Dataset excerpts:
----

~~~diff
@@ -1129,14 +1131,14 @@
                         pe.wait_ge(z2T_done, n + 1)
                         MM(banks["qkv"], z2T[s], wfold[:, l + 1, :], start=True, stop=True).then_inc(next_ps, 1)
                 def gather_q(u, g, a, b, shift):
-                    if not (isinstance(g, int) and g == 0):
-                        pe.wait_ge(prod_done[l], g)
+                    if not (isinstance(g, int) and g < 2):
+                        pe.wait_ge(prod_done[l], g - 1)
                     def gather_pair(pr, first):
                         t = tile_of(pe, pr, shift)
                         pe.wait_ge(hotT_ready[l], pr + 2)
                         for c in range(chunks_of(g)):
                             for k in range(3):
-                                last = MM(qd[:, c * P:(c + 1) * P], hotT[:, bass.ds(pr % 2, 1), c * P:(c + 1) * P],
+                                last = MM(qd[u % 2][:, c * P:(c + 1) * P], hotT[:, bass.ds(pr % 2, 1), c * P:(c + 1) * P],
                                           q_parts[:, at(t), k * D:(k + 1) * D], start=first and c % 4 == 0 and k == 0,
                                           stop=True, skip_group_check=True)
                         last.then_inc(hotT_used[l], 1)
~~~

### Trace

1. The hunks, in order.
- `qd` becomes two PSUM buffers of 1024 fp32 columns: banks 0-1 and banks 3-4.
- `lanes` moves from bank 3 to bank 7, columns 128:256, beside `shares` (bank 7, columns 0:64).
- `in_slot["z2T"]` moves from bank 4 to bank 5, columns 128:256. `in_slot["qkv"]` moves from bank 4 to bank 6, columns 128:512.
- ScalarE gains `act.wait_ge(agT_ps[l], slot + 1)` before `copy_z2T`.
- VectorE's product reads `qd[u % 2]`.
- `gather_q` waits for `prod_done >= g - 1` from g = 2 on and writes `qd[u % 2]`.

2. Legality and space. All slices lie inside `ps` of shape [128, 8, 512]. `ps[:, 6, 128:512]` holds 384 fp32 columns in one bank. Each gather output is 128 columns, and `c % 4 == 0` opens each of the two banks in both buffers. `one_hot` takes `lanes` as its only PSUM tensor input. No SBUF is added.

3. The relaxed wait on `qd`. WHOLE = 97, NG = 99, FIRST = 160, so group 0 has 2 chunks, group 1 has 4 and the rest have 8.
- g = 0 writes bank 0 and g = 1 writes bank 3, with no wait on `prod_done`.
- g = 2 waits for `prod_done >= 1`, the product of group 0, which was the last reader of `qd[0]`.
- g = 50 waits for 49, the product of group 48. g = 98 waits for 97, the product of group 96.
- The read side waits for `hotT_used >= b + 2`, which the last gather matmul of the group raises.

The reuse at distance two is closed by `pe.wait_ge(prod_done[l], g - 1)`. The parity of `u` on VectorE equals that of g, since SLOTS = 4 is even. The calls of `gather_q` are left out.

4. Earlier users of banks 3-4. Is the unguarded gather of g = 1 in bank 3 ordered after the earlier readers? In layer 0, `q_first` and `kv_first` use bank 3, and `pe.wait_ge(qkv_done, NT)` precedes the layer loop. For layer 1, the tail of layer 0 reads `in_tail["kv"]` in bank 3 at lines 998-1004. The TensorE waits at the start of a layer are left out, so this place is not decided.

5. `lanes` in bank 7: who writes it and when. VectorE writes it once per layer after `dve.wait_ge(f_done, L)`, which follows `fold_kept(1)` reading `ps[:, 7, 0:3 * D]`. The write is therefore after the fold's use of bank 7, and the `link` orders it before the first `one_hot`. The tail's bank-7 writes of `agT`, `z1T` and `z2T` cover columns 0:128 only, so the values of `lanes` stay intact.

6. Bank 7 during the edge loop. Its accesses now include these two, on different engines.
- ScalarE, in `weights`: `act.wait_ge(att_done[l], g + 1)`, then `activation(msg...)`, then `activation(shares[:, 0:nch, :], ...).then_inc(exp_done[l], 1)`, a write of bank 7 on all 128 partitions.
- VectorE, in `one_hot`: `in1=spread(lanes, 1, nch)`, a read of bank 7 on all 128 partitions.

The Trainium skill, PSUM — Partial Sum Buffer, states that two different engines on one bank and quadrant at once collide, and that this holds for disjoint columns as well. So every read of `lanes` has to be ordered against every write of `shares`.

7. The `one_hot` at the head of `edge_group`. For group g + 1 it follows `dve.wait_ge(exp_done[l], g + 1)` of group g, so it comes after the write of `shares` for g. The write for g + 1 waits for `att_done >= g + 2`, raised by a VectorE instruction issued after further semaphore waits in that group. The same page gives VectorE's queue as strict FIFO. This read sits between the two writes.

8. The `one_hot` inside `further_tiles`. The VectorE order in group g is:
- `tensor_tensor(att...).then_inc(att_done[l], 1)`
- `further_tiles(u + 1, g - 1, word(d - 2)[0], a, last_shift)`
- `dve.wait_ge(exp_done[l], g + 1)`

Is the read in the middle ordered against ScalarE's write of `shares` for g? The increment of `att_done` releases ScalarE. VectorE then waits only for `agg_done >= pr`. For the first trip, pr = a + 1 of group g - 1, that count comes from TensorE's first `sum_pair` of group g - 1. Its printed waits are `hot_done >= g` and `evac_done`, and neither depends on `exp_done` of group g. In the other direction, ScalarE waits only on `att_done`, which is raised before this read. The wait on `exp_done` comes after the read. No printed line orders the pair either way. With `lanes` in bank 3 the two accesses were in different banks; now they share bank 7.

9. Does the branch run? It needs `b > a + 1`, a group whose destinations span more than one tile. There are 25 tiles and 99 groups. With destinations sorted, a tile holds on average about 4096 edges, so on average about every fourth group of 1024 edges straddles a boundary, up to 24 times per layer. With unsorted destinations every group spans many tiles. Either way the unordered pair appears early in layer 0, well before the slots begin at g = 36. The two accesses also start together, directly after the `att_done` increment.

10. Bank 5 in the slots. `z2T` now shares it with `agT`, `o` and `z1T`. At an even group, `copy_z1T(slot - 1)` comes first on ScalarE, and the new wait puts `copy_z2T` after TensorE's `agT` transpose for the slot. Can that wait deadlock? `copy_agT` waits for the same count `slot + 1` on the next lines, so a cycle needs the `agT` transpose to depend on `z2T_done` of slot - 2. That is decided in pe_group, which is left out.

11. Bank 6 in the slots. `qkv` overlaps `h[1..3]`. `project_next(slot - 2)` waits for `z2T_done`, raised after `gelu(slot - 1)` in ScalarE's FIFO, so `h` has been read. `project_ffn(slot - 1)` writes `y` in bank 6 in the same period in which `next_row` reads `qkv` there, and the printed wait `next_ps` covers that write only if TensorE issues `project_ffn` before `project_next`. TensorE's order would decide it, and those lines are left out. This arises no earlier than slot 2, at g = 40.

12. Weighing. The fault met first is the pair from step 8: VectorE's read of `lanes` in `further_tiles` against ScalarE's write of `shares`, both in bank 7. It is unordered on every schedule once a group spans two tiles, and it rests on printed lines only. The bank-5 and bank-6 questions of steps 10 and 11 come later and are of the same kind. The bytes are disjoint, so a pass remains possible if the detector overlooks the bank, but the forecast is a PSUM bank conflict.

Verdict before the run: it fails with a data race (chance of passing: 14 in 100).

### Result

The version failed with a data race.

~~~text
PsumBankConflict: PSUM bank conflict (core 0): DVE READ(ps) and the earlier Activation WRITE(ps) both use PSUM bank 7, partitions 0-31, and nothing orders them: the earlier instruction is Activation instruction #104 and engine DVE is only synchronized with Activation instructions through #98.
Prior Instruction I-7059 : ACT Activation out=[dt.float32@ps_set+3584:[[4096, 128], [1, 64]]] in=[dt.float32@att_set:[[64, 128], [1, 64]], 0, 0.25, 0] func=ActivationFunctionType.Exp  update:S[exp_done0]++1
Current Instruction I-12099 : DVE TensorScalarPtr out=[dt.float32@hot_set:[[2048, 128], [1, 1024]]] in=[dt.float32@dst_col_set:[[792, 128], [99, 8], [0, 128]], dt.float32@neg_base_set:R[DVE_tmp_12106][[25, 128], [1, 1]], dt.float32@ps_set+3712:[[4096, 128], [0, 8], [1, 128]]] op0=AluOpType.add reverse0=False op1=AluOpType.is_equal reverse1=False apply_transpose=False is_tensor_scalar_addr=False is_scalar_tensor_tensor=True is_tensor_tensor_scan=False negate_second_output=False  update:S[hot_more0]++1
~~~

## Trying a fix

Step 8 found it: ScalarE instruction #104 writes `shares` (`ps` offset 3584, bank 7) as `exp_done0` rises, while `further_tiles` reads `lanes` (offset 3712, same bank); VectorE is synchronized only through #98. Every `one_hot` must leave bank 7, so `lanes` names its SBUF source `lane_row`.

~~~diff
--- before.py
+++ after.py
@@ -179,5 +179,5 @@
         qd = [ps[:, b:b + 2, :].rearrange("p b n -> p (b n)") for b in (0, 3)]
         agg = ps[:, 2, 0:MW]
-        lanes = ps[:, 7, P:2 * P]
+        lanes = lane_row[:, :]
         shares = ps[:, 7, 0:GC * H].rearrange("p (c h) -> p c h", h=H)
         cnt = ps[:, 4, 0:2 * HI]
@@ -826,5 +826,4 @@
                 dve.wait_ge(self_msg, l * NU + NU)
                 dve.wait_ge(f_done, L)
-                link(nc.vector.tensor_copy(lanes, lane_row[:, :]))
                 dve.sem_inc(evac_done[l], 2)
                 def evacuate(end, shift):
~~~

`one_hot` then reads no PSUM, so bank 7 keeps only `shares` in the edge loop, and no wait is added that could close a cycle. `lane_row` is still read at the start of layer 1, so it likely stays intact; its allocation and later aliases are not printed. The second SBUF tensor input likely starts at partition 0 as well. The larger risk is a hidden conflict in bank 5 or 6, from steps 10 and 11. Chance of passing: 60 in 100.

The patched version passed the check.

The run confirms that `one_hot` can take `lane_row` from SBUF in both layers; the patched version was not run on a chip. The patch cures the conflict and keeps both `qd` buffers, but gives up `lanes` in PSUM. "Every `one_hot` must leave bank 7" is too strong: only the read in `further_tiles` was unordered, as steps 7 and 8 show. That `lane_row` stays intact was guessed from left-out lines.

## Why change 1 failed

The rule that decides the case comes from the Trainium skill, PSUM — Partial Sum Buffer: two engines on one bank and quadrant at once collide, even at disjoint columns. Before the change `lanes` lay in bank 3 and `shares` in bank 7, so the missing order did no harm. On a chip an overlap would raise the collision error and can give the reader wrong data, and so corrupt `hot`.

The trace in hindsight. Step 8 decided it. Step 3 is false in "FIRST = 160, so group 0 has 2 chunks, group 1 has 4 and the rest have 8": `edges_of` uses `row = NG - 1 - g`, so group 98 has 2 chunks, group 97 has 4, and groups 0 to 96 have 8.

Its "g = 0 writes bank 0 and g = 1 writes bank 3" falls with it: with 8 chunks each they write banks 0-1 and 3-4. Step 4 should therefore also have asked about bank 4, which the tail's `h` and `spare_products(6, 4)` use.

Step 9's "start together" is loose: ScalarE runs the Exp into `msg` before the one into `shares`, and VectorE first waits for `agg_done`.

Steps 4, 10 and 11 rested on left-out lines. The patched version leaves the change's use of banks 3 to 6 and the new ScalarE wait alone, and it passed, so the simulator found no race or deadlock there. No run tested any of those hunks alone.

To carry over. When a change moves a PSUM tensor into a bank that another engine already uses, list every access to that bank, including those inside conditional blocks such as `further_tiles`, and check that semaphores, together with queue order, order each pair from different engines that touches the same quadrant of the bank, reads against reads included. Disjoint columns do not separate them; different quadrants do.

----

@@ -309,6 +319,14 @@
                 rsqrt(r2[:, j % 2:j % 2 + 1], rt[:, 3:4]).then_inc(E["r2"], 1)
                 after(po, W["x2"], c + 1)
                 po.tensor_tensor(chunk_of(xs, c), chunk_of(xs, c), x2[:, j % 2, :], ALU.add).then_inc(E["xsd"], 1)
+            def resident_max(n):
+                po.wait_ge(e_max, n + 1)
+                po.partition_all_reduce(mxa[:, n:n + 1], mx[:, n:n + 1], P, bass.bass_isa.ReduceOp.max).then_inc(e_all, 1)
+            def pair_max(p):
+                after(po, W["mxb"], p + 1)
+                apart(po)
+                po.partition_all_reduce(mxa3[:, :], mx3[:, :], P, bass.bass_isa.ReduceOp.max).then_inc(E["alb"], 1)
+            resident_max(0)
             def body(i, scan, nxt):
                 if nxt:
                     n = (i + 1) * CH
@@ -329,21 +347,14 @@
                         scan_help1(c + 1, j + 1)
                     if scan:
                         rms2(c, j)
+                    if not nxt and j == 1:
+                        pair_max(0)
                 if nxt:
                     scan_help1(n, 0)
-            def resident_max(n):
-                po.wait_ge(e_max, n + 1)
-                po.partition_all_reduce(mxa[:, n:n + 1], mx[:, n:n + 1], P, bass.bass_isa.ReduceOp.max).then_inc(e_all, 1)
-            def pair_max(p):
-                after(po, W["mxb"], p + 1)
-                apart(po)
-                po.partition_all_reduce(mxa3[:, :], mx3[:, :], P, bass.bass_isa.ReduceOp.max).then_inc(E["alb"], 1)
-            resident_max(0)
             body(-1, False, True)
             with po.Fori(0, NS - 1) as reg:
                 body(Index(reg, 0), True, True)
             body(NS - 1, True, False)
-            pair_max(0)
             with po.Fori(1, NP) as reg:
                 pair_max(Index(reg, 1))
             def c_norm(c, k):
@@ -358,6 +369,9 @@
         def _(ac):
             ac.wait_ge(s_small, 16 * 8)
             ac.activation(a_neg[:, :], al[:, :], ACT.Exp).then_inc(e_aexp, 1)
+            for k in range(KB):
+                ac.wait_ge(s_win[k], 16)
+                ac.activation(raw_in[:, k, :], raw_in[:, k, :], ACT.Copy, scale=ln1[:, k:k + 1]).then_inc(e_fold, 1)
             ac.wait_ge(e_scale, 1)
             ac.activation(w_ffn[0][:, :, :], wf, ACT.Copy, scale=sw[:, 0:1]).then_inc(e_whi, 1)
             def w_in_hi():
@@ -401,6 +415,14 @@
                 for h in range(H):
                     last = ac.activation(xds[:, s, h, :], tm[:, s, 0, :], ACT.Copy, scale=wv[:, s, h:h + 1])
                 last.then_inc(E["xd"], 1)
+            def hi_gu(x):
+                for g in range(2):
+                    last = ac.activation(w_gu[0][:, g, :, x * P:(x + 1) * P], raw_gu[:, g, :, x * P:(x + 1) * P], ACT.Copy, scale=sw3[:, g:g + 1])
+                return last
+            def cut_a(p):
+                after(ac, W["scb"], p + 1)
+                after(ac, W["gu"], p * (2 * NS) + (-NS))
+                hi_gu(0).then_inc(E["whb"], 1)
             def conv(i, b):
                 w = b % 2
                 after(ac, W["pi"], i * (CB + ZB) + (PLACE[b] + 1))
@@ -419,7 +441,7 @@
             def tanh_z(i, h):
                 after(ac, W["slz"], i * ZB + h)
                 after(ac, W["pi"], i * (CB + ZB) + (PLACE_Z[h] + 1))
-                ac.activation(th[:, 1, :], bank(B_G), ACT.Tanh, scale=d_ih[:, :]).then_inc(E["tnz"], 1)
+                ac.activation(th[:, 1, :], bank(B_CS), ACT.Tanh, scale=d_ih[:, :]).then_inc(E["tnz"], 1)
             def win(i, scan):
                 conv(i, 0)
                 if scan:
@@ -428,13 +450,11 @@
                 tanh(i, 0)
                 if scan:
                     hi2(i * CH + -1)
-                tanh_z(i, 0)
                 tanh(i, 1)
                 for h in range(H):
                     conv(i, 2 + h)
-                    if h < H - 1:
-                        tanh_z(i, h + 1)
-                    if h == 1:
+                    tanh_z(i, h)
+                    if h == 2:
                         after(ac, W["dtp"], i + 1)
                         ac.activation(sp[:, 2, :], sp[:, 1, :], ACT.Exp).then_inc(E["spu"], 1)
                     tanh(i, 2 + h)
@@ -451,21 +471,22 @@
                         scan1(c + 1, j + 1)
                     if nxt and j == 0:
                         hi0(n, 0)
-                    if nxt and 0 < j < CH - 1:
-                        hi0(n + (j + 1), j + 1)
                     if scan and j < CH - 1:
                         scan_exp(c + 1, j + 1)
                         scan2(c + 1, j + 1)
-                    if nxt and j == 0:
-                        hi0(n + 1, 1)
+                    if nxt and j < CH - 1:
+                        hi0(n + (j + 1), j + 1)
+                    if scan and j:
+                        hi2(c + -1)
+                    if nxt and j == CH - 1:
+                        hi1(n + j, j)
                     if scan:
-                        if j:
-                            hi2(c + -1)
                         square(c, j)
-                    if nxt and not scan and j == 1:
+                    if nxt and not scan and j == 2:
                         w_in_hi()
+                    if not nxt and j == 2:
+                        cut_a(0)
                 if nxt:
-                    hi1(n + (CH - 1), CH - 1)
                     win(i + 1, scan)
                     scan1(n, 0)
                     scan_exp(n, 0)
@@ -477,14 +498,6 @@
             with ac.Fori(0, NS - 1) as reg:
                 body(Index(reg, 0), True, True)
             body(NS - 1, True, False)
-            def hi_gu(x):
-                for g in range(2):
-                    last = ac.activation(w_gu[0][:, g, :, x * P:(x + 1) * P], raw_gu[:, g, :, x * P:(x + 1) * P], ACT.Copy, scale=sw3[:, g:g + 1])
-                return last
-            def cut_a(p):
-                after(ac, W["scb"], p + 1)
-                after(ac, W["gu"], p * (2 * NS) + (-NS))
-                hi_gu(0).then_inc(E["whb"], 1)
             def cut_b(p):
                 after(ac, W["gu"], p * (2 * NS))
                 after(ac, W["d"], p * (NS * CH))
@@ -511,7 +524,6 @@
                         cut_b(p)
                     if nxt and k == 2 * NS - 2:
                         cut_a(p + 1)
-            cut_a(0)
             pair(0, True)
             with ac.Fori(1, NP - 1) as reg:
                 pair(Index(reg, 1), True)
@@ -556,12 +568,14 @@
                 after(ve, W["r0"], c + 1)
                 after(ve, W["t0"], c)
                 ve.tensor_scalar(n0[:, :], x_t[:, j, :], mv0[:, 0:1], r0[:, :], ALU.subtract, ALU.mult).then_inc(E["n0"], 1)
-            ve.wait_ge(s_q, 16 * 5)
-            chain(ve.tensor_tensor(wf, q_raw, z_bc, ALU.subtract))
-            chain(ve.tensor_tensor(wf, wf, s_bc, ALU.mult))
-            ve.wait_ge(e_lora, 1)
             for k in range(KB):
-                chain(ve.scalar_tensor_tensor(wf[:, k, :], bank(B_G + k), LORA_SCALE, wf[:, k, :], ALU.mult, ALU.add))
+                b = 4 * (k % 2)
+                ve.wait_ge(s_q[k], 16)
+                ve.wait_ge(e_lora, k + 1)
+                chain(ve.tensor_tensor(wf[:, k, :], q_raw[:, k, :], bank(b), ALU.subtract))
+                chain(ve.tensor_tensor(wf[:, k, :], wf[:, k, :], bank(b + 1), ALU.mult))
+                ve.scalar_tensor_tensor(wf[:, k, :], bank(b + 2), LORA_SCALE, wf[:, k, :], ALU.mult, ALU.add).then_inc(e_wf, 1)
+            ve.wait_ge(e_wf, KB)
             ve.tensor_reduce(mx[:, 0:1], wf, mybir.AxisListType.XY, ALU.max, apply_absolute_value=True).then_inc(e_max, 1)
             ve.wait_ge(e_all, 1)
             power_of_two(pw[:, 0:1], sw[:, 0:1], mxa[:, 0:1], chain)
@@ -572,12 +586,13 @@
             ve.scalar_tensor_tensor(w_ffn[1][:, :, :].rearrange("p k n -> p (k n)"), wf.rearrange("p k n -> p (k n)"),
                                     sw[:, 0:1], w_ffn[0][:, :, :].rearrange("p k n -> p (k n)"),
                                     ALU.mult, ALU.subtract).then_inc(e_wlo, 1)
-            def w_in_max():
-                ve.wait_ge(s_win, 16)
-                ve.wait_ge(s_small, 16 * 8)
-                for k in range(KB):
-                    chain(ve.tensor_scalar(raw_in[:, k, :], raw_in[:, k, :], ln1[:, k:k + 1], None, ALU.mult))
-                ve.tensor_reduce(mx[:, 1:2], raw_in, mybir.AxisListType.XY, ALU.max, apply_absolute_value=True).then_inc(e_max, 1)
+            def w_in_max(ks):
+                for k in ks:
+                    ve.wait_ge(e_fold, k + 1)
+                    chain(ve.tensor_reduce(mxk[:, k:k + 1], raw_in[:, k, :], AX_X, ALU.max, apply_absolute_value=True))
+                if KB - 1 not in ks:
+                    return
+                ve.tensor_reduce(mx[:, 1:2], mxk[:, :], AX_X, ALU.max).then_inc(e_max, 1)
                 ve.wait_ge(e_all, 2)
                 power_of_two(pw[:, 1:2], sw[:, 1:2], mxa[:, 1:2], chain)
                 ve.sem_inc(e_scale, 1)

----

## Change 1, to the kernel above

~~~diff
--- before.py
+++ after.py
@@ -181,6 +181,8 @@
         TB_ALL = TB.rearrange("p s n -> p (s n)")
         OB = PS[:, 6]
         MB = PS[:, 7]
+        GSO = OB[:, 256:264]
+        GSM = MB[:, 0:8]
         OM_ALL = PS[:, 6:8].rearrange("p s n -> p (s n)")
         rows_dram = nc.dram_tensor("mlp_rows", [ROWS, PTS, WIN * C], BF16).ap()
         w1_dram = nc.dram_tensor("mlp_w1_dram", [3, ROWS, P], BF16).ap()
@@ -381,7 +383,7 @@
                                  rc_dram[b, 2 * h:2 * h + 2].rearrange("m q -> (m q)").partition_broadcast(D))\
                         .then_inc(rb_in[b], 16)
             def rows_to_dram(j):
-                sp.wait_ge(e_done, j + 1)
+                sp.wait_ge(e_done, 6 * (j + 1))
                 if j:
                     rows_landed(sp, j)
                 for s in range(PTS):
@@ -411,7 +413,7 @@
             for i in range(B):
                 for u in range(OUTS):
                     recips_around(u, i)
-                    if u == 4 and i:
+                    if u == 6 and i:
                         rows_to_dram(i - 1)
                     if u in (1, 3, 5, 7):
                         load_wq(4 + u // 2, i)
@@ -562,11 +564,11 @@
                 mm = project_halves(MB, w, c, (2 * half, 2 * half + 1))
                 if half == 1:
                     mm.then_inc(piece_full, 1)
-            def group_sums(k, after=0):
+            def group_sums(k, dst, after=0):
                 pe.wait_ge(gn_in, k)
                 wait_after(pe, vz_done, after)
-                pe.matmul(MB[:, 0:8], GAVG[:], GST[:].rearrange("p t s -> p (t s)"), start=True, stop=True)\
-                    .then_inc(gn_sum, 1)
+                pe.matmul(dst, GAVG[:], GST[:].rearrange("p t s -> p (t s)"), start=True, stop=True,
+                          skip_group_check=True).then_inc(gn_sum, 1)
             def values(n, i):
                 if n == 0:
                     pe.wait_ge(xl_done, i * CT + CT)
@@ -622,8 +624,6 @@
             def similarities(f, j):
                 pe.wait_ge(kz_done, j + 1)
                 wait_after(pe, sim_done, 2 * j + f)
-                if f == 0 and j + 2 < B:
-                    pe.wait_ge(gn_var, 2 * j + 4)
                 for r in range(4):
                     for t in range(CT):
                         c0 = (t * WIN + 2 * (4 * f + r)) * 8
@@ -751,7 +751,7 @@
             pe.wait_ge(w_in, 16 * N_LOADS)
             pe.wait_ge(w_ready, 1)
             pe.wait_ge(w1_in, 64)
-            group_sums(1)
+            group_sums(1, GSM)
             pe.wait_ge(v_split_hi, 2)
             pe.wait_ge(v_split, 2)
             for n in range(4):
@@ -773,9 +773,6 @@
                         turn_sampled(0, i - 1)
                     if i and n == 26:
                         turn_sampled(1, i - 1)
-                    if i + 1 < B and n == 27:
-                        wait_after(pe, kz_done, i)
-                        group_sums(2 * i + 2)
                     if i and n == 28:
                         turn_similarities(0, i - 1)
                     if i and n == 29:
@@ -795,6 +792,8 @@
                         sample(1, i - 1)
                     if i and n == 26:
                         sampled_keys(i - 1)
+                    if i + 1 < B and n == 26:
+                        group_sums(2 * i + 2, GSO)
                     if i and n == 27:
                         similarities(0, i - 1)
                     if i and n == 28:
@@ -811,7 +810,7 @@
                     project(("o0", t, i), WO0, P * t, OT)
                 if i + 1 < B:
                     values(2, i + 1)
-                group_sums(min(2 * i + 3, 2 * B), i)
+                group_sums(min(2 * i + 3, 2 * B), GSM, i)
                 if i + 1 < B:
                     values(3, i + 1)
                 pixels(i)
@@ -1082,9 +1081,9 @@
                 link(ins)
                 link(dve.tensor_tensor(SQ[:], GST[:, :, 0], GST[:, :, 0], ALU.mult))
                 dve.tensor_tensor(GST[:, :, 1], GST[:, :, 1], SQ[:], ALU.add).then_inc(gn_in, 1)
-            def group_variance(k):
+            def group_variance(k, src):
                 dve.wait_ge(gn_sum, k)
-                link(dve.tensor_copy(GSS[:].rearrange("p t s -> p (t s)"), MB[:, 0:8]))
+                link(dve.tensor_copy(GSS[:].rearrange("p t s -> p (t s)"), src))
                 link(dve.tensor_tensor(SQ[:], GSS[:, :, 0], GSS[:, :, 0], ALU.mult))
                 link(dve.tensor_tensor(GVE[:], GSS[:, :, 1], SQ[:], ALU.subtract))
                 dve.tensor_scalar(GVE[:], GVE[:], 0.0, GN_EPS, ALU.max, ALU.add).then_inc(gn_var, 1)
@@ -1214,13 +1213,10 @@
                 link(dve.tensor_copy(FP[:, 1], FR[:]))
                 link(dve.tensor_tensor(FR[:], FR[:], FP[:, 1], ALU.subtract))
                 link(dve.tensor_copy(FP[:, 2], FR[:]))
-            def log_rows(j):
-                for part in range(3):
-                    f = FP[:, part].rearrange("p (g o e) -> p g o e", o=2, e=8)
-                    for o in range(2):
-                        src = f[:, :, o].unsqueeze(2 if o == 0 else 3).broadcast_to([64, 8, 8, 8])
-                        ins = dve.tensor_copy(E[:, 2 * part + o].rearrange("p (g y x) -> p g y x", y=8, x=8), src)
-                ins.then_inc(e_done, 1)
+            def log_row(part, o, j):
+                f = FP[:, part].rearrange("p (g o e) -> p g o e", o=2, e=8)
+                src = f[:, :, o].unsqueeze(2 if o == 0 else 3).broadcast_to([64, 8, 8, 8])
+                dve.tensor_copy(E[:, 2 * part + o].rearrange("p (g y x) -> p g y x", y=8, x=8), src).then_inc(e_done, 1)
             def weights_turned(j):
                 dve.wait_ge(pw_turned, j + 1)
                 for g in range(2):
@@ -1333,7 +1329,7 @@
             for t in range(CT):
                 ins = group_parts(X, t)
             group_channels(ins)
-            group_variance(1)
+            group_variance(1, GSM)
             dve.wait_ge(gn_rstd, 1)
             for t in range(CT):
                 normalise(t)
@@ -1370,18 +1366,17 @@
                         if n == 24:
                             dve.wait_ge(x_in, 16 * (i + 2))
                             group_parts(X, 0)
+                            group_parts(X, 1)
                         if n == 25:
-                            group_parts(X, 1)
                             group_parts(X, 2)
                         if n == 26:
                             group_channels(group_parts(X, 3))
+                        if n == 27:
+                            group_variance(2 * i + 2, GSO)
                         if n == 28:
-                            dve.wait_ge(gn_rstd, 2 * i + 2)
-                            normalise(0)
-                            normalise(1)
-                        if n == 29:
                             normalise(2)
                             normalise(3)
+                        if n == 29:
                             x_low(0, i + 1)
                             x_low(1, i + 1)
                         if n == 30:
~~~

----

Exercise requirements:
Among the entries above, the lines between the ones containing "- ScalarE gains" and "on and writes", inclusive, are to be transcribed exactly. No other line is to be given.

Task answer:
- ScalarE gains `act.wait_ge(agT_ps[l], slot + 1)` before `copy_z2T`.
- VectorE's product reads `qd[u % 2]`.
- `gather_q` waits for `prod_done >= g - 1` from g = 2 on and writes `qd[u % 2]`.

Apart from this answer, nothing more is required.